I did it by induction already, I guess you don' t get my question, I want to use the combinatorial approach, not algebra.

 

[JeffM]

I did it by induction already, I guess you don' t get my question, I want to use the combinatorial approach, not algebra.

You said you used Pascal's triangle, not induction. What do you even mean by a non-algebraic combinatorial approach?

 

[Albi]

You said you used Pascal's triangle, not induction. What do you even mean by a non-algebraic combinatorial approach?

In this type of approach we pose a counting problem, and then try to answer the problem in two different ways. One answer is the left side of the identity and the other answer is the right side. Since both answers solve the same counting problem then they must be equal.

 

[Dr.Peterson]

Guys, I'm trying to prove the hockey-stick identity using a combinatoric proof, here's what I tried:$$\sum ^{r}_{k=0}\binom{n+k}{k}= \binom{n+r+1}{r}$$first I turned the RHS into $\binom{n}{0}+ \binom{n+1}{1}+\binom{n+2}{2}+\cdots + \binom{n+r}{r}$ because I thought this might be easier to work with.

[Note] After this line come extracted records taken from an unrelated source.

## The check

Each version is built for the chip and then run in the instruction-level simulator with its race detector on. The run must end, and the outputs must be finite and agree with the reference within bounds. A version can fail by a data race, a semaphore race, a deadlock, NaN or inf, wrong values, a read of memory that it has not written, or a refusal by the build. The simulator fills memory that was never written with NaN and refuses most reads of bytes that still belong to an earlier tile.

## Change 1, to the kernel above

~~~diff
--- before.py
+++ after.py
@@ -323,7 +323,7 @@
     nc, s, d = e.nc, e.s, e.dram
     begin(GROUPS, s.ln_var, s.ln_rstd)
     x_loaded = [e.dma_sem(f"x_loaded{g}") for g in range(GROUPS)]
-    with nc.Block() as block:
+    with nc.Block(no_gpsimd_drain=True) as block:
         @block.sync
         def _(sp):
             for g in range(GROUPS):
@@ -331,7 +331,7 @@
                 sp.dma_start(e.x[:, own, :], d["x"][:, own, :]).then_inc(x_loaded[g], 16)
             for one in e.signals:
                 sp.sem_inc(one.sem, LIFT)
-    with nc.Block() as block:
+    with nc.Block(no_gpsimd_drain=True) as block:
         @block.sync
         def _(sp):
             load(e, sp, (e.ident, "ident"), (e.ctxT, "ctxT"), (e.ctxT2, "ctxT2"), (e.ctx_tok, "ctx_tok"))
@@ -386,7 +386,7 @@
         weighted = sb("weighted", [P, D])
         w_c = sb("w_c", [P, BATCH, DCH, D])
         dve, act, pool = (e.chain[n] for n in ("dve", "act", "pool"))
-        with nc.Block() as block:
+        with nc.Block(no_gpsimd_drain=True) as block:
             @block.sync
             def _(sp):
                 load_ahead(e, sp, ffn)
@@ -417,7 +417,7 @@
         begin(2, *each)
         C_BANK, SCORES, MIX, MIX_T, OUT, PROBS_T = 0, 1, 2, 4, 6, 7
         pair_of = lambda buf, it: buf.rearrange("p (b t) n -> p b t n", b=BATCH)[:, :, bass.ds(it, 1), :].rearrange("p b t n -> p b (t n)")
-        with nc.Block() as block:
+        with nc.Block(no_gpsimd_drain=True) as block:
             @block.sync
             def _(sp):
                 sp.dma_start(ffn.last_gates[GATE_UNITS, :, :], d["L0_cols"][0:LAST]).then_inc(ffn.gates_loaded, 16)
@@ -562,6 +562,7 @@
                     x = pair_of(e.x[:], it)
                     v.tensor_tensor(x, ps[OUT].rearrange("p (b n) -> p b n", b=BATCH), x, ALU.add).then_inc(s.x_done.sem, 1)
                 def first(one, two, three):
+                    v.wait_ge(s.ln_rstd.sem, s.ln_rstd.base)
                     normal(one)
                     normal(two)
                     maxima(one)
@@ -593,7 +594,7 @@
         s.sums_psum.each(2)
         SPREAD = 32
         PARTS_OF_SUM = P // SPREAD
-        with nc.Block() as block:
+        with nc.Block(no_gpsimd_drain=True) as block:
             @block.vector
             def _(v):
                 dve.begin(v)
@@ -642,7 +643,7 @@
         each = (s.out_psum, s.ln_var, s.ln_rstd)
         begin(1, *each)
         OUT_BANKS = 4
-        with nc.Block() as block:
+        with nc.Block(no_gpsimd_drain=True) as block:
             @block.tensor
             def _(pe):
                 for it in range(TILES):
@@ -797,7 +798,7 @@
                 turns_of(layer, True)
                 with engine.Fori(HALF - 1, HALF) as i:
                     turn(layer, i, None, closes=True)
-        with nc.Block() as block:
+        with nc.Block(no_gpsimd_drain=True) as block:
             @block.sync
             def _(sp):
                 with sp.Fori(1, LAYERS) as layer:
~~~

RHS: We have a group of n+r+1 and we want to choose r people to form a committee, this can be done in $\binom{n+r+1}{r}$ ways.
I'm stuck in the LHS, can someone please help?

If possible can someone give some general tips on how to approach these kinds of questions, for instance how to choose a counting problem that is related to a certain problem that I'm trying to solve.

This is among my favorite kinds of proof, but it can be quite hard to find a way to do it!

One hint is to try with specific small numbers first. For example, taking n=2 and r=3, $$\binom{n}{0}+ \binom{n+1}{1}+\binom{n+2}{2}+\cdots + \binom{n+r}{r} = \binom{n+r+1}{r}$$ becomes $$\binom{2}{0}+ \binom{2+1}{1}+\binom{2+2}{2}+\binom{2+3}{3} = \binom{2+3+1}{3}$$ that is, $$\binom{2}{0}+ \binom{3}{1}+\binom{4}{2}+\binom{5}{3} = \binom{6}{3}$$
So, we need to think of a way to select 3 from 6 balls by taking either none from 2, or one from 3, or two from 4, or 3 from 5. Commonly I find it helpful to imagine the balls coming in two different colors; maybe we have 3 red and the rest blue.

I haven't yet done this; I'm just suggesting a way to start. (But I think what I've said may come very close to a solution!)

Another thing that occurs to me in looking at the sum is that $$\sum ^{r}_{k=0}\binom{n+k}{k}= \binom{n+r+1}{r}$$ is equivalent to $$\sum ^{r}_{k=0}\binom{n+k}{n}= \binom{n+r+1}{n+1}$$ Do you see why? It is possible that this might be easier to work with.

I'll leave it there, and come back to the problem if I have time. I just wanted to offer an idea first!

 

[Steven G]

I've solved this using Paslac's triangle, but I can't solve it using a combinatorial argument.

What? Pascal's triangles is the identity that I stated.